El Greco viaja a España I

Al llegar a la península Ibérica, El Greco se dirige a Madrid, sede de la corte desde 1561. Allí conoció a doña Jerónima de las Cuevas, su esposa, según Camón Aznar; su amante y fiel compañera, según otros. Lo único que sabemos con certeza de este misterioso personaje es que, en Toledo en 1578, dio a luz un hijo del pintor, Jorge Manuel Theotocópuli. Con más poesía que pruebas, se suele identificar a doña Jerónima con la bella Dama del Armiño del Museo de Glasgow, uno de los contados retratos femeninos de El Greco.

En cualquier caso, la estancia de El Greco en Madrid dura solamente unos meses. A finales de 1576 o principios de 1577 se halla ya en Toledo, donde trabaja en dos encargos por intervención de don Diego de Castilla: el ya citado de Santo Domingo el Antiguo y el de un lienzo para el vestuario de canónigos de la sacristía de la Catedral Primada. En el primero, Theotocópuli se cuida no sólo de las nueve pinturas de los tres retablos de la iglesia, sino también de su arquitectura y elementos escultóricos. El genio de El Greco como pintor no ha de hacer olvidar su talento en el trazado de retablos y en la escultura (tallas de su mano se admiran en la Catedral de Toledo, en el Hospital Tavera de la misma ciudad y en el Museo del Prado), en la que recibe la influencia de Alonso Berruguete.

De los lienzos de Santo Domingo, sólo tres quedan en su lugar. Los mejores han emigrado: la sobe rana Asunción y la apenas inferior Trinidad (Museos de Chicago y del Prado), donde la «terribilitá» y los colores por zonas de los miguelangelistas adquieren un sabor nuevo con una iluminación clarísima, a la veneciana, y con una paleta donde El Greco estrena sus más bellas armonías cromáticas en rojos de granza, verdes ácidos, amarillos claros, azules y grises.

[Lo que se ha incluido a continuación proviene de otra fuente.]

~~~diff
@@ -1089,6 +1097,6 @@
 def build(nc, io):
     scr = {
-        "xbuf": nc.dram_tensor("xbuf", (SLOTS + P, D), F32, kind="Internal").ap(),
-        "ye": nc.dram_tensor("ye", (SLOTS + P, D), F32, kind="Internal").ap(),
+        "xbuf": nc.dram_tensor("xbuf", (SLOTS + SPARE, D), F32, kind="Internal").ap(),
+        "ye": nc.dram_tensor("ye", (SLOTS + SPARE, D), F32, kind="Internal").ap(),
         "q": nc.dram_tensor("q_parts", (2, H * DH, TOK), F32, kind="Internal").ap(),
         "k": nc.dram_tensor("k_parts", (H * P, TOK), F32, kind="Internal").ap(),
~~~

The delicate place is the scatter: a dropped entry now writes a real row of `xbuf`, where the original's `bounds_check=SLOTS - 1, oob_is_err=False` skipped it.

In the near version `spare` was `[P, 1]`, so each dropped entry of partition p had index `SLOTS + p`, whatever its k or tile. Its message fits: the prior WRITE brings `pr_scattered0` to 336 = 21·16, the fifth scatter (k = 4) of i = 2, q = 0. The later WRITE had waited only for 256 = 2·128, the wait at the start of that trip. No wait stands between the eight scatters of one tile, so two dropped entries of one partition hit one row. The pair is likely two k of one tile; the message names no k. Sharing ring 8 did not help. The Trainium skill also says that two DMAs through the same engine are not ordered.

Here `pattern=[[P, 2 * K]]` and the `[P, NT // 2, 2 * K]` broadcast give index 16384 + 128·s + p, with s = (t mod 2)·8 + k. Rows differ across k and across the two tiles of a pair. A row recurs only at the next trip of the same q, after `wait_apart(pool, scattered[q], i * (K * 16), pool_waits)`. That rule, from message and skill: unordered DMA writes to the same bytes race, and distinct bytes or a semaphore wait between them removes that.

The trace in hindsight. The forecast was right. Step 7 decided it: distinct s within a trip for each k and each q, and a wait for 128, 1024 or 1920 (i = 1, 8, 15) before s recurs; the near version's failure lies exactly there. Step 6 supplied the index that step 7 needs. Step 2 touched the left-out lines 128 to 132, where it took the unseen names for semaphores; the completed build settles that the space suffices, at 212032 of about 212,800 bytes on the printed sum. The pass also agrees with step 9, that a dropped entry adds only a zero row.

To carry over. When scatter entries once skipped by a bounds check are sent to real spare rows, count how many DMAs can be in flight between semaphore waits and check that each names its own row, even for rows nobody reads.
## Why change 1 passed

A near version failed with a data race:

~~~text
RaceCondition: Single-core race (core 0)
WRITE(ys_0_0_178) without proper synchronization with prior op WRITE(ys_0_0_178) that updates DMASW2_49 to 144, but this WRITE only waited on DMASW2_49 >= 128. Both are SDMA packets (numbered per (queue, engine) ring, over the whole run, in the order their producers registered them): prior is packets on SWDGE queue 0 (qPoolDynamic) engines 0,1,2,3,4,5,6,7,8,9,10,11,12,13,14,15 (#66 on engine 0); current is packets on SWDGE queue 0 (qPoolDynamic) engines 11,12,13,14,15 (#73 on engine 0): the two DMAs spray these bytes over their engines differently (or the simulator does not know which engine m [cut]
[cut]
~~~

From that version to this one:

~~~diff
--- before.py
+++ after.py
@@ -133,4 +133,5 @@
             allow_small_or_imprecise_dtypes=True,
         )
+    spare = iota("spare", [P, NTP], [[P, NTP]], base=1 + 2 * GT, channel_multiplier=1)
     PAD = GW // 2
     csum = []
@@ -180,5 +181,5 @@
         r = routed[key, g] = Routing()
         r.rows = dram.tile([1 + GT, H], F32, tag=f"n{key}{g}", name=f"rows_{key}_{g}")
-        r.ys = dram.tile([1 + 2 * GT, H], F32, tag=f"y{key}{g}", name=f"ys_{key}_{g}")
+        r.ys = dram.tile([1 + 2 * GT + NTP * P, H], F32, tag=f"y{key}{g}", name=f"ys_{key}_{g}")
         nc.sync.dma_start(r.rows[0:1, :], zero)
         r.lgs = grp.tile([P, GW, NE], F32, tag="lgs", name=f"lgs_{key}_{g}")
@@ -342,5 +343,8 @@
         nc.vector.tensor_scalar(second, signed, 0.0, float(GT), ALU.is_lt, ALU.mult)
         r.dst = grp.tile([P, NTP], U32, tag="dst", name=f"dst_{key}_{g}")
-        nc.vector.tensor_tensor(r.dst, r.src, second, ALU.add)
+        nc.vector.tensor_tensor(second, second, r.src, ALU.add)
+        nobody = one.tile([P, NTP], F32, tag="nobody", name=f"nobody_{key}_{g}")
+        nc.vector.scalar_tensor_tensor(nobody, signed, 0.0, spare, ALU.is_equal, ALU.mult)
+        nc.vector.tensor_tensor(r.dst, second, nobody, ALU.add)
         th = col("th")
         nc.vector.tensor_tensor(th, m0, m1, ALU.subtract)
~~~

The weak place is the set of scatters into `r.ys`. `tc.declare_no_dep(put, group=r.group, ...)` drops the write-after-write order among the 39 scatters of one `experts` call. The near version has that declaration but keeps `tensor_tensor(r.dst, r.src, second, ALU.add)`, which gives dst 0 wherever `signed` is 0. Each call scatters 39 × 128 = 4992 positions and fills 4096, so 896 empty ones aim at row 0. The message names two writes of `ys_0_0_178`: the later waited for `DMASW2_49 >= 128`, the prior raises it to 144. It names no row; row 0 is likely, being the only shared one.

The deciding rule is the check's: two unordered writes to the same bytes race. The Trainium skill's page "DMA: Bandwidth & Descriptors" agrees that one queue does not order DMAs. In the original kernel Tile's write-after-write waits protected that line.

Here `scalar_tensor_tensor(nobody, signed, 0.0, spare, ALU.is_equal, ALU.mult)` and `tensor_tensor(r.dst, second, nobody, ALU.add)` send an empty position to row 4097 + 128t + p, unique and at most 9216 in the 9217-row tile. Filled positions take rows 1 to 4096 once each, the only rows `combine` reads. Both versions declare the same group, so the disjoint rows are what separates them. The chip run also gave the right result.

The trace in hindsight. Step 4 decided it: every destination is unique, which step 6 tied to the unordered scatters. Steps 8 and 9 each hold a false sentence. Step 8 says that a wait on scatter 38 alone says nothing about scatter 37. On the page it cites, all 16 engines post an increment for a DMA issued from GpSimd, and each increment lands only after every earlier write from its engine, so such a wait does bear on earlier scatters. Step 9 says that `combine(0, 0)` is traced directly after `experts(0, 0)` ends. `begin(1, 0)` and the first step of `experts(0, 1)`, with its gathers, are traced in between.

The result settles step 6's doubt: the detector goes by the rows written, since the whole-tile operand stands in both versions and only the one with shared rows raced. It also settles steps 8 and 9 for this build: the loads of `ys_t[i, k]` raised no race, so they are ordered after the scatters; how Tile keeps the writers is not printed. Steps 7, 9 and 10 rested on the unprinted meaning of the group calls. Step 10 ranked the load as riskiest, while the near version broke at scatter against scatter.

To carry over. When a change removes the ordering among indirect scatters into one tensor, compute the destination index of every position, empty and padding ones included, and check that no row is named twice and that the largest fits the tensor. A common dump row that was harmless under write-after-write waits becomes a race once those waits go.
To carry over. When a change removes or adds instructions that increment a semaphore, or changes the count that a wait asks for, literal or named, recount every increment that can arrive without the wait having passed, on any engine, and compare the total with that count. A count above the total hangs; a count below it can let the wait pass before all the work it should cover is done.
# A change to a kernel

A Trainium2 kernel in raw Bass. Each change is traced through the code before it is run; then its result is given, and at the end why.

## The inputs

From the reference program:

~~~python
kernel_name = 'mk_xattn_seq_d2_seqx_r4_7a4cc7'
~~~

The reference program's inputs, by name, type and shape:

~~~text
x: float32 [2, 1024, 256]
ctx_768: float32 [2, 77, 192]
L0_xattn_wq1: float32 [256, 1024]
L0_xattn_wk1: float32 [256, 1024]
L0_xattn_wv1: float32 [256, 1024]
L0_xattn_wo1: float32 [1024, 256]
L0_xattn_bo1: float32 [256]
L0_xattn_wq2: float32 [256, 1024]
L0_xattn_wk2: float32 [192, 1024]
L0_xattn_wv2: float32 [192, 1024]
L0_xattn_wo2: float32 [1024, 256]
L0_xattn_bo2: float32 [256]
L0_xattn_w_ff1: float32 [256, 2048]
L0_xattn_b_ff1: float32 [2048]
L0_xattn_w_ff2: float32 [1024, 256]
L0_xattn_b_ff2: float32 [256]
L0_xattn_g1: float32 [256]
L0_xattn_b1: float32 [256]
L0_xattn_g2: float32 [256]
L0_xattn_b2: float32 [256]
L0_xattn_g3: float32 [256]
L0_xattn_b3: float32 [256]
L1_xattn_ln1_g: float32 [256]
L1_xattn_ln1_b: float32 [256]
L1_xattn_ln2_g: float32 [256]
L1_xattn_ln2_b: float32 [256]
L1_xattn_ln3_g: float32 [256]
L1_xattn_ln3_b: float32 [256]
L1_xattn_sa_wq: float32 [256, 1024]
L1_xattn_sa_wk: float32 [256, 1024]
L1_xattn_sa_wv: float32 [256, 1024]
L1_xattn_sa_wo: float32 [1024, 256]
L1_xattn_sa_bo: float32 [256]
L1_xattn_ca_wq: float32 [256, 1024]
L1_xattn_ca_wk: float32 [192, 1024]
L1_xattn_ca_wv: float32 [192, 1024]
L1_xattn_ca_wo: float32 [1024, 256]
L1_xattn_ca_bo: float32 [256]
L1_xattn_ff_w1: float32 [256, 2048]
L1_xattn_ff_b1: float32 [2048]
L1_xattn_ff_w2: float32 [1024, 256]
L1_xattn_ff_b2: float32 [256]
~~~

Todavía más bello es el Expolio (Cristo en el Calvario despojado de sus vestiduras), por fortuna en la dependencia de la catedral para la que se pintó en 1579. La composición se centra con un rombo carmesí, la túnica de Jesús que le va a ser arrancada. Cristo, con la mano en el pecho y los ojos arrasados, ofrece al Padre su sacrificio. Lo rodean el centurión Longinos, vestido con armadura toledana moderna, soldados y chusma.

A sus pies, un operario de coleto amarillo agujerea la cruz en una postura que El Greco repetirá más tarde en sus versiones nuevas de la Expulsión de los Mercaderes; al lado opuesto están la Virgen, la Magdalena y un tercer personaje idéntico a la coetánea Verónica pintada por El Greco para la iglesia de Santo Domingo (Colección Caturla), las tres de media figura, cortadas por el marco del cuadro, con lo que el artista consigue un espacio abierto, que nos introduce en la composición (ello no es totalmente original y en el mismo Toledo pudo ver El Greco algo semejante en el Retablo de la Visitación, tallado y pintado por Alonso Berruguete; pero en el Expolio parece nuevo).

Este admirable óleo, uno de los más hermosos del artista, provocó un lamentable pleito entre el Cabildo y el pintor. El Greco, según escribe Jusepe Martínez, no solía contratar de antemano el valor de sus obras»porque decía que no había precio para pagarlas»; por eso, a la entrega, eran tasadas por peritos nombrados por ambas partes. En el Expolio, las valoraciones fueron tan discrepantes (de 250 y 900 ducados) que exigieron una nueva tasación, la cual fue de 350 escudos, aunque el tasador declaró «ser la dicha pintura de las mejores que yo he visto».

El Cabildo basaba sus reparos en ciertas «propiedades» de la escena «como son tres o cuatro cabezas que están encima de la de Christo, y dos celadas, y así mismo las Marías y Nuestra Señora, que están contra el Evangelio, porque no se hallaron en el dicho paso»; El Greco se avino a quitar del cuadro «lo que quisieren que quite del y con esto cesa todo pleito»; pero luego no modificó nada para bien del arte. Lo más curioso es que el Cabildo le pagó por el marco, sin protestas, 532 escudos, cerca de doscientos más que por el cuadro.

el greco

Detalle de La expulsión de los mercaderes del templo de El Greco (National Gallery, Londres). En esta composición, en la que el artista repite los modelos italianos, se aprecia una evolución en su estilo. La obra fue realizada entre 1597 y 1603.